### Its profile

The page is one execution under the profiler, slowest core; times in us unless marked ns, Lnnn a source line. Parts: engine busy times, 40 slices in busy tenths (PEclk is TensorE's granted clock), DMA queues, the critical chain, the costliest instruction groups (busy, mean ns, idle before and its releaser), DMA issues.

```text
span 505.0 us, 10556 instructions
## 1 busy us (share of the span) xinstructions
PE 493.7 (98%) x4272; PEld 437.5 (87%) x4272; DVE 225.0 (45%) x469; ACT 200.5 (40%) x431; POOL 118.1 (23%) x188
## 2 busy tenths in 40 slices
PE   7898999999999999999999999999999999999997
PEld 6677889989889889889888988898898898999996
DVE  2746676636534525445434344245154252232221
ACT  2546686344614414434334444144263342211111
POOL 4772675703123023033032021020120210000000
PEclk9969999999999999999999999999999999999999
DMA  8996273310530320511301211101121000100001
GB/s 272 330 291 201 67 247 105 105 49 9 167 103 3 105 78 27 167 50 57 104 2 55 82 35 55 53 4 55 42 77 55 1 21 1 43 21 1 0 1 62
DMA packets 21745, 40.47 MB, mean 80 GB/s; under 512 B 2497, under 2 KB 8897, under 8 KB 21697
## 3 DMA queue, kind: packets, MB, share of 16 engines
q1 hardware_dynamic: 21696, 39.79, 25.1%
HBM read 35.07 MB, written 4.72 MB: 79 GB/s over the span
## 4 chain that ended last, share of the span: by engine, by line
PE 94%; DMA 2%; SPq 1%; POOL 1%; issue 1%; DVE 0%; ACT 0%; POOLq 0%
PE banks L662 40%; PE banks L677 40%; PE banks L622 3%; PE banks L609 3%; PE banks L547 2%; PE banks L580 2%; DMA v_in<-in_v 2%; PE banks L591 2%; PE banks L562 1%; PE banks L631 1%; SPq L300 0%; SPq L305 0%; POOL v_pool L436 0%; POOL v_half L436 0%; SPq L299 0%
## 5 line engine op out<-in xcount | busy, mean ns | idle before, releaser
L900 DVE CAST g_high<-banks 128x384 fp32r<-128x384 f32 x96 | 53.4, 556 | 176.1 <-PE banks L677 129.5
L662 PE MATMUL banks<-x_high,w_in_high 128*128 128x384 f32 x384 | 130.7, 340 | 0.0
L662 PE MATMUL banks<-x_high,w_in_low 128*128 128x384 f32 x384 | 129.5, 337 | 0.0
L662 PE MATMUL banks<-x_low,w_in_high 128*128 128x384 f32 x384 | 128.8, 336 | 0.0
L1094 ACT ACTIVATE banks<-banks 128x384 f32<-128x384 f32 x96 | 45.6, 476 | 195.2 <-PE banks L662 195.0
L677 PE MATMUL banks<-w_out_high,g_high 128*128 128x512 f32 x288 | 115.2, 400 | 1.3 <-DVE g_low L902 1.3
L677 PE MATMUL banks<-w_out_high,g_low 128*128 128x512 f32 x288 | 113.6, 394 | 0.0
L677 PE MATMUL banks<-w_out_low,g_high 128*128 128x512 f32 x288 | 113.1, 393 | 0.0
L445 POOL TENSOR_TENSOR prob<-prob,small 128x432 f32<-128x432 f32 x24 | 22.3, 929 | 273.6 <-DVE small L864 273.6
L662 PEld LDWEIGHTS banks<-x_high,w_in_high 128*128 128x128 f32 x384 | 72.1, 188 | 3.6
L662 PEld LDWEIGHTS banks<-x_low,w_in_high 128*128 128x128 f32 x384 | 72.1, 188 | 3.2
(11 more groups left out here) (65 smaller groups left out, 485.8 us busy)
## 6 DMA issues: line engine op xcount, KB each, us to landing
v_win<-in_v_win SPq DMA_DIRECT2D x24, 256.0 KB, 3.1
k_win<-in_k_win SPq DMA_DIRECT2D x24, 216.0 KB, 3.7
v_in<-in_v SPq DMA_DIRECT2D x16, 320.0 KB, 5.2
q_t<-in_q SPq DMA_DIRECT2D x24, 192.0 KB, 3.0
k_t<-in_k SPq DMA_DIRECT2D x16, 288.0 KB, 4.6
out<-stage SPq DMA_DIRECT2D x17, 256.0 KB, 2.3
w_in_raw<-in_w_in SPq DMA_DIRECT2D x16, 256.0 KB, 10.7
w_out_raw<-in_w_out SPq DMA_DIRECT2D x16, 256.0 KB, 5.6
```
_ _ _ _ _
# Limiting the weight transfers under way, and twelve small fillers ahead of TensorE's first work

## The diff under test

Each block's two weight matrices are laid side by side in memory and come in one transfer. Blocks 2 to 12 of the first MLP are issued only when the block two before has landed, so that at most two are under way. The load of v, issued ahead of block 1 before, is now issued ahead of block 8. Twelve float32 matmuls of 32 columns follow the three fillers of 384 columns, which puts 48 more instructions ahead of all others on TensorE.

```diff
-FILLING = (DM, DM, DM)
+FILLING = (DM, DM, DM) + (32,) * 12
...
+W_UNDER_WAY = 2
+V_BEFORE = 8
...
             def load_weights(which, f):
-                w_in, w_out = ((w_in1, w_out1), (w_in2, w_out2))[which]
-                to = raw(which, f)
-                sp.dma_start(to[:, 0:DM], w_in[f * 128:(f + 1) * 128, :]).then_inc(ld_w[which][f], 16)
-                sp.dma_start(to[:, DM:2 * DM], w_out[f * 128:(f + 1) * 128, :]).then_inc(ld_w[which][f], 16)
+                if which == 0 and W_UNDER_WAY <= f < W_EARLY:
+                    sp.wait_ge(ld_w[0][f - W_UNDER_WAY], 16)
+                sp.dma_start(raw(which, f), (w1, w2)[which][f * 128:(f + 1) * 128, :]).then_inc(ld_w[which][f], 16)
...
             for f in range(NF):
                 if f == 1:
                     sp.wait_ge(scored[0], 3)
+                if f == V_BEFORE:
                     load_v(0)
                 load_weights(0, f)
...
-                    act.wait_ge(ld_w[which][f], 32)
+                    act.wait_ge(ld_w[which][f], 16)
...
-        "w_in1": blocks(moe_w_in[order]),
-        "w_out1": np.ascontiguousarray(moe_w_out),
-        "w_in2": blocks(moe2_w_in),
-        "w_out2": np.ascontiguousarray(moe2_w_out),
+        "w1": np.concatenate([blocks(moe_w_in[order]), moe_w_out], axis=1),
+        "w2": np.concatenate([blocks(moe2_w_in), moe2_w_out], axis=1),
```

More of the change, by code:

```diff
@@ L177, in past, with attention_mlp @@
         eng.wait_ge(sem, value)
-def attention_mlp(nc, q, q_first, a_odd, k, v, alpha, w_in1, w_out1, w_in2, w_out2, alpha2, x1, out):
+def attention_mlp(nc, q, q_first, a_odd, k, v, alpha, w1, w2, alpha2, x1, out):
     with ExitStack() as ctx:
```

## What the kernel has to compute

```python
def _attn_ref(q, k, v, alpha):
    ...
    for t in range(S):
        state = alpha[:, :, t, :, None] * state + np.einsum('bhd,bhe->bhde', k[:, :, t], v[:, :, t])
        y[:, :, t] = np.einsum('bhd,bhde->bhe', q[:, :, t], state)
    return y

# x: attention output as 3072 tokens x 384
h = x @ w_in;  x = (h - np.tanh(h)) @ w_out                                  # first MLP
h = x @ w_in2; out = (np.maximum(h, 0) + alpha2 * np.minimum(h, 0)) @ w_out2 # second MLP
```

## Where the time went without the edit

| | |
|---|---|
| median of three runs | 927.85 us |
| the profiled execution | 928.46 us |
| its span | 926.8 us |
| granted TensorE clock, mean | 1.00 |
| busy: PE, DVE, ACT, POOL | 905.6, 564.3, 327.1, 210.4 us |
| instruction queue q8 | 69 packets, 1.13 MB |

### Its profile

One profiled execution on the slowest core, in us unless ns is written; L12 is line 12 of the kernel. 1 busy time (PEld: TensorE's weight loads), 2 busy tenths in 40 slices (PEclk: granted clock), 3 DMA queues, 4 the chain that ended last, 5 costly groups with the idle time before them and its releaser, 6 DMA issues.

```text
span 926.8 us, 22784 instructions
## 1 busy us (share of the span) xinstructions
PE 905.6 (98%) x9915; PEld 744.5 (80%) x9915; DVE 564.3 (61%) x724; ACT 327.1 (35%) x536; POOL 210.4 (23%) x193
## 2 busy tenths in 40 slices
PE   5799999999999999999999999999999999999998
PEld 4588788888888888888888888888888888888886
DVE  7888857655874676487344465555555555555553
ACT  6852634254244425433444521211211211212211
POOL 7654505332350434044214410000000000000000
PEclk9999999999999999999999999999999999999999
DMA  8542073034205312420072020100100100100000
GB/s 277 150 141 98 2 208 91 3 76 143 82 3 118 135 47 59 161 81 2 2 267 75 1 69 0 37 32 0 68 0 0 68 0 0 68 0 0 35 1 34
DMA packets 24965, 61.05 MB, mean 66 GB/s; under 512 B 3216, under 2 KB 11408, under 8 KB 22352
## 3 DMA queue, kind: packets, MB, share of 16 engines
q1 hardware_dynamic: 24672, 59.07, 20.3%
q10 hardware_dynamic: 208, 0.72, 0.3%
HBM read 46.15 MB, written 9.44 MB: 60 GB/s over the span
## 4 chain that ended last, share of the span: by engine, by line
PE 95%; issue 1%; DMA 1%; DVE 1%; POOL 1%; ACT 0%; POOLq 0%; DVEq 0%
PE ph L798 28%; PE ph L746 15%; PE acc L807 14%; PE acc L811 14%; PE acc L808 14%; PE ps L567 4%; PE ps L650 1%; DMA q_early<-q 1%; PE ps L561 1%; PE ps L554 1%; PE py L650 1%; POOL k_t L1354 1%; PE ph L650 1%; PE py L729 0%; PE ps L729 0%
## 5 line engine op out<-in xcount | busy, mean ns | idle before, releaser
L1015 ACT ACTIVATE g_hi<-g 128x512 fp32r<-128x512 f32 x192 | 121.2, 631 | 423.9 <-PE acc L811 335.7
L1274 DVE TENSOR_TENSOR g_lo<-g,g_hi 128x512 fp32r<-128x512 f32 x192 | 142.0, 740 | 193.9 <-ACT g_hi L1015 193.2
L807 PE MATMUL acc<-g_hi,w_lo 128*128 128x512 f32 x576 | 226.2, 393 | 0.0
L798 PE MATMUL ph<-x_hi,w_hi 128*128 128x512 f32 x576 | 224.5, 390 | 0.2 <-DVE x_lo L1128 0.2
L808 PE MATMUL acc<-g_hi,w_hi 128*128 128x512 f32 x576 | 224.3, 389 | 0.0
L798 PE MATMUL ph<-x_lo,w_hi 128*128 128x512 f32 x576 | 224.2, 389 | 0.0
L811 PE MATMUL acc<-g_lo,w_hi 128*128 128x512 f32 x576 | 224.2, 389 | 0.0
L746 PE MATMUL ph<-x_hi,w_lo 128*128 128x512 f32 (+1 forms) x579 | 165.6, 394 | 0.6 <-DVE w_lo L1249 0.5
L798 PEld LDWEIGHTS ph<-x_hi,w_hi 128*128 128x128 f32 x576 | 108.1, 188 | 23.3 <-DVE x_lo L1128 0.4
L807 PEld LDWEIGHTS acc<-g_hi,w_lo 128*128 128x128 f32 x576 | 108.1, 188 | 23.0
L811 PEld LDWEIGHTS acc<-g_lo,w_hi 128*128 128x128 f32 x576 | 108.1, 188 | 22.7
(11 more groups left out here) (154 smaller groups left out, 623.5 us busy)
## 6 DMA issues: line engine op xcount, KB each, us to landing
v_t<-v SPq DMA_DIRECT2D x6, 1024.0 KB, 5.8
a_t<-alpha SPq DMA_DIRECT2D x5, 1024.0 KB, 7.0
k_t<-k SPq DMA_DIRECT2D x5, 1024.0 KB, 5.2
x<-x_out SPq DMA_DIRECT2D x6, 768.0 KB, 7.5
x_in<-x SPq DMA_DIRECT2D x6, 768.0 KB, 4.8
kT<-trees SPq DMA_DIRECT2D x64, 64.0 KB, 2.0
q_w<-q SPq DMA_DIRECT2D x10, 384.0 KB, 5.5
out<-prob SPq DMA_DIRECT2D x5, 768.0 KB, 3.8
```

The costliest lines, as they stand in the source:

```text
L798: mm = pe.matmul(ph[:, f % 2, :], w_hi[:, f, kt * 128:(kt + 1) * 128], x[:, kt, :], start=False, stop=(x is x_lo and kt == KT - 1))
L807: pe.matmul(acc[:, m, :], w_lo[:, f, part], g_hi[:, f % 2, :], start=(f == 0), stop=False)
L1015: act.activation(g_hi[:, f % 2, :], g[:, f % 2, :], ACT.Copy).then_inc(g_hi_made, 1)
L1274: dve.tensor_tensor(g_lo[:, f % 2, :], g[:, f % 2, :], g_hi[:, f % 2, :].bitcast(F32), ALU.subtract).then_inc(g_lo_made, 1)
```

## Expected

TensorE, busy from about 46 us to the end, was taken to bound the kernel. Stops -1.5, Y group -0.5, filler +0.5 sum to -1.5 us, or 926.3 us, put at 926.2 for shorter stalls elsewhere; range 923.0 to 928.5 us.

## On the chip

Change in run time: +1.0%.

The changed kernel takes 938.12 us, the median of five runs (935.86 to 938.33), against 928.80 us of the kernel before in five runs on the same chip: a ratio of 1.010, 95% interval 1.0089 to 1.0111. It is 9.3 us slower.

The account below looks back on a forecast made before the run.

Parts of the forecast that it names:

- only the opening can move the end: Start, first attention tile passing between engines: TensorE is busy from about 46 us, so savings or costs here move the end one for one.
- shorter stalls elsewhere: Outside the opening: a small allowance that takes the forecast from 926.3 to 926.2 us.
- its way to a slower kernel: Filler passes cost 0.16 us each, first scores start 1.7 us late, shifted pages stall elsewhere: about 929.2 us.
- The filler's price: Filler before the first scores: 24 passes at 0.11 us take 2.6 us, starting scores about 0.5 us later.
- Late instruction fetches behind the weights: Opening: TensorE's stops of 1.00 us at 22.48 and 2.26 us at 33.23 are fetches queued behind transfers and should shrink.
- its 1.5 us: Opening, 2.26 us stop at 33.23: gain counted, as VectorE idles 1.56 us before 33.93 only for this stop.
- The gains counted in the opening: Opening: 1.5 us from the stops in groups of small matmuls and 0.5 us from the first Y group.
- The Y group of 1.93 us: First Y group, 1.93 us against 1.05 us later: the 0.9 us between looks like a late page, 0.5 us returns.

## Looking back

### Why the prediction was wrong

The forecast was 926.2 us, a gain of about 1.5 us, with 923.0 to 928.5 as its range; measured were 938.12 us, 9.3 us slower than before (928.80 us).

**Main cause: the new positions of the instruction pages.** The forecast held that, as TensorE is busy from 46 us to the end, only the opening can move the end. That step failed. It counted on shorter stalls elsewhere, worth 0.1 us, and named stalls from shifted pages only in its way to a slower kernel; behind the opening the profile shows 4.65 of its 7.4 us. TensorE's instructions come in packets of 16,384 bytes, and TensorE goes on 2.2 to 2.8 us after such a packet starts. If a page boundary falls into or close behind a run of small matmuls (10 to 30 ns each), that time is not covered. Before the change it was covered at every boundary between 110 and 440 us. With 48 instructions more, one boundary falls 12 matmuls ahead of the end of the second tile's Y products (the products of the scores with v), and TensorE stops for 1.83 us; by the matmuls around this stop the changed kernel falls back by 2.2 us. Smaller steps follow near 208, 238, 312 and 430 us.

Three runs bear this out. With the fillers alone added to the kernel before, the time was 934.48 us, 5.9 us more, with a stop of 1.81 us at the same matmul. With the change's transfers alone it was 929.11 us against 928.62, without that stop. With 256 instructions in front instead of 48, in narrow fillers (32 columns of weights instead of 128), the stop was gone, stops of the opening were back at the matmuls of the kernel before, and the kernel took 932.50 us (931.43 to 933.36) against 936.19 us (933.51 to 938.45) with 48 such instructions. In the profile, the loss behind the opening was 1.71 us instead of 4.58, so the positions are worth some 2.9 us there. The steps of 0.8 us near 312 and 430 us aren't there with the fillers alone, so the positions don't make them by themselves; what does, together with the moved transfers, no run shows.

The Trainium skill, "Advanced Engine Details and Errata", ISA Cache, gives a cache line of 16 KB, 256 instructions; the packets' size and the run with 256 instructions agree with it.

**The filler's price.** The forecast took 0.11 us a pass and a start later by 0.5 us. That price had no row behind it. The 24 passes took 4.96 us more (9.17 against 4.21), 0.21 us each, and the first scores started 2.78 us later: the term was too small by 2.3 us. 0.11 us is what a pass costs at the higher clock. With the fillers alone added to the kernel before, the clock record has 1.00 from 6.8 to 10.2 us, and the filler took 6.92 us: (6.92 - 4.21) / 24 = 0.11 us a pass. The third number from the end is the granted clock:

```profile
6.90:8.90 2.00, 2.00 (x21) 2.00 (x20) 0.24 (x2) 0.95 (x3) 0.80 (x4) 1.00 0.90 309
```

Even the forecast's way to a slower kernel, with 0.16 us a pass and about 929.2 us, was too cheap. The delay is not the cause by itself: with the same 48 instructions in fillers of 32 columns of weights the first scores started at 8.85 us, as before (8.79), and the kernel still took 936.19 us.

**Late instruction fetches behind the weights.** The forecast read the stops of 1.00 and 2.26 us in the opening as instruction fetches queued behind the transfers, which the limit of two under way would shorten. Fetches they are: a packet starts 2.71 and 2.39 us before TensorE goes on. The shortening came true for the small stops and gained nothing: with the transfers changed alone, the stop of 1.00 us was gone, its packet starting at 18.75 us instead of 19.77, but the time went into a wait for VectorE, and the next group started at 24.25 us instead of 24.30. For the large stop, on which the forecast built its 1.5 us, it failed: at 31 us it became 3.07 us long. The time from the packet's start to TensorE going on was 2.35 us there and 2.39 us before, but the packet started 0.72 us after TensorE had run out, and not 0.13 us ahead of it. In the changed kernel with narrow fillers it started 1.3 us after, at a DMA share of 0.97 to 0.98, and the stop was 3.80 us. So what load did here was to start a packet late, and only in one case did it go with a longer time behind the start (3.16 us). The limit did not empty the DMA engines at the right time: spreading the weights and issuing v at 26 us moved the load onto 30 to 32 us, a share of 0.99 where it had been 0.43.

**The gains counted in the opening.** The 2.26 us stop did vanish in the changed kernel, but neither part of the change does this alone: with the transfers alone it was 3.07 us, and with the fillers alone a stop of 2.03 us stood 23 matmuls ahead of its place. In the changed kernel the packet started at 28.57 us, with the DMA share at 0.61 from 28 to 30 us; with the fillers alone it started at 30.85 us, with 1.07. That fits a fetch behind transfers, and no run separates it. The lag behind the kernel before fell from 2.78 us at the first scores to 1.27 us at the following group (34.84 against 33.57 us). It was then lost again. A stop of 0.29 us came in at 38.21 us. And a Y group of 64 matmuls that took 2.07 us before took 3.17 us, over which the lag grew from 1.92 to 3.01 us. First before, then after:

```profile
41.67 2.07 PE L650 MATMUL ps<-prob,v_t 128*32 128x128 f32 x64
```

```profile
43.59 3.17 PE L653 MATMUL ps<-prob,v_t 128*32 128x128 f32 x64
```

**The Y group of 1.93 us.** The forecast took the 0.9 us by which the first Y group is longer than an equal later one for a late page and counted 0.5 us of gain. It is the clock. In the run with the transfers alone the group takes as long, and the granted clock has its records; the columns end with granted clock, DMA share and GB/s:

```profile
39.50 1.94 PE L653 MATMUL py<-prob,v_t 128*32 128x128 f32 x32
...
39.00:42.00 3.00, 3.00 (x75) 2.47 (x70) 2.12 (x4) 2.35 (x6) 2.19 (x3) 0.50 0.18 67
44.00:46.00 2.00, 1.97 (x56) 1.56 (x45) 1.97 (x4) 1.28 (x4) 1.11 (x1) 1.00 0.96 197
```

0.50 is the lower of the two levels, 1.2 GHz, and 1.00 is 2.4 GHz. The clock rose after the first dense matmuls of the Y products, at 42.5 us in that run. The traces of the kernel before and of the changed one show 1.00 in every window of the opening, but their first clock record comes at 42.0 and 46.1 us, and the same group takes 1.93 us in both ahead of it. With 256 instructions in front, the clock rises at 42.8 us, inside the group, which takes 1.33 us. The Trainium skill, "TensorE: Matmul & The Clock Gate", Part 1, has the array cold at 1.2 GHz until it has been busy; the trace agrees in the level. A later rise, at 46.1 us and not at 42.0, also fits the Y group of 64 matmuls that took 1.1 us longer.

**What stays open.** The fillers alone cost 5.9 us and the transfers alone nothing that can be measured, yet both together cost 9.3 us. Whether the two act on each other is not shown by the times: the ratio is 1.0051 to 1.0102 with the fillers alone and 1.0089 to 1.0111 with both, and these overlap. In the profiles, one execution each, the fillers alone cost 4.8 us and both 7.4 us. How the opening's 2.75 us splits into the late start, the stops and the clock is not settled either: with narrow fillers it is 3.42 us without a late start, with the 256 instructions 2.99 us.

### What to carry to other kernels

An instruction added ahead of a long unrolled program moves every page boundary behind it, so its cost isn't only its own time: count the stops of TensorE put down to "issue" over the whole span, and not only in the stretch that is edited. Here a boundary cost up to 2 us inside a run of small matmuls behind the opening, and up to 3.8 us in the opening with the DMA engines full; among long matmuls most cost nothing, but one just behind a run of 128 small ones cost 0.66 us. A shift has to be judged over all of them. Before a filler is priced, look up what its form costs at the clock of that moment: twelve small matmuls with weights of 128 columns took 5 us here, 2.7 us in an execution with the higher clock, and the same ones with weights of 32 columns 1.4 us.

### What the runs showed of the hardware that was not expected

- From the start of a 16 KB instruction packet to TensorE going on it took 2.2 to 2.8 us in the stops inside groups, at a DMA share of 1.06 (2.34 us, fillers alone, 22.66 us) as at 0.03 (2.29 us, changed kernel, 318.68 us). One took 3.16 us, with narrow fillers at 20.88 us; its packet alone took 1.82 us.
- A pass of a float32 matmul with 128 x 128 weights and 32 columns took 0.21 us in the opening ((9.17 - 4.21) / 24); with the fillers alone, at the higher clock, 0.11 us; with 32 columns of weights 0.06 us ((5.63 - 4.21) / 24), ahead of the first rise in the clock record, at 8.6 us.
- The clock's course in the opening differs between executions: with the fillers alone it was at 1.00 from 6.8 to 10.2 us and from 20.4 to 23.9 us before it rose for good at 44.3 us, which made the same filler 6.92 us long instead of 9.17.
_ _ _ _ _
What is expected: Wherever the word "pages" appears in the listing, copy the line that holds it.

Problem solution:
- its way to a slower kernel: Filler passes cost 0.16 us each, first scores start 1.7 us late, shifted pages stall elsewhere: about 929.2 us.
**Main cause: the new positions of the instruction pages.** The forecast held that, as TensorE is busy from 46 us to the end, only the opening can move the end. That step failed. It counted on shorter stalls elsewhere, worth 0.1 us, and named stalls from shifted pages only in its way to a slower kernel; behind the opening the profile shows 4.65 of its 7.4 us. TensorE's instructions come in packets of 16,384 bytes, and TensorE goes on 2.2 to 2.8 us after such a packet starts. If a page boundary falls into or close behind a run of small matmuls (10 to 30 ns each), that time is not covered. Before the change it was covered at every boundary between 110 and 440 us. With 48 instructions more, one boundary falls 12 matmuls ahead of the end of the second tile's Y products (the products of the scores with v), and TensorE stops for 1.83 us; by the matmuls around this stop the changed kernel falls back by 2.2 us. Smaller steps follow near 208, 238, 312 and 430 us.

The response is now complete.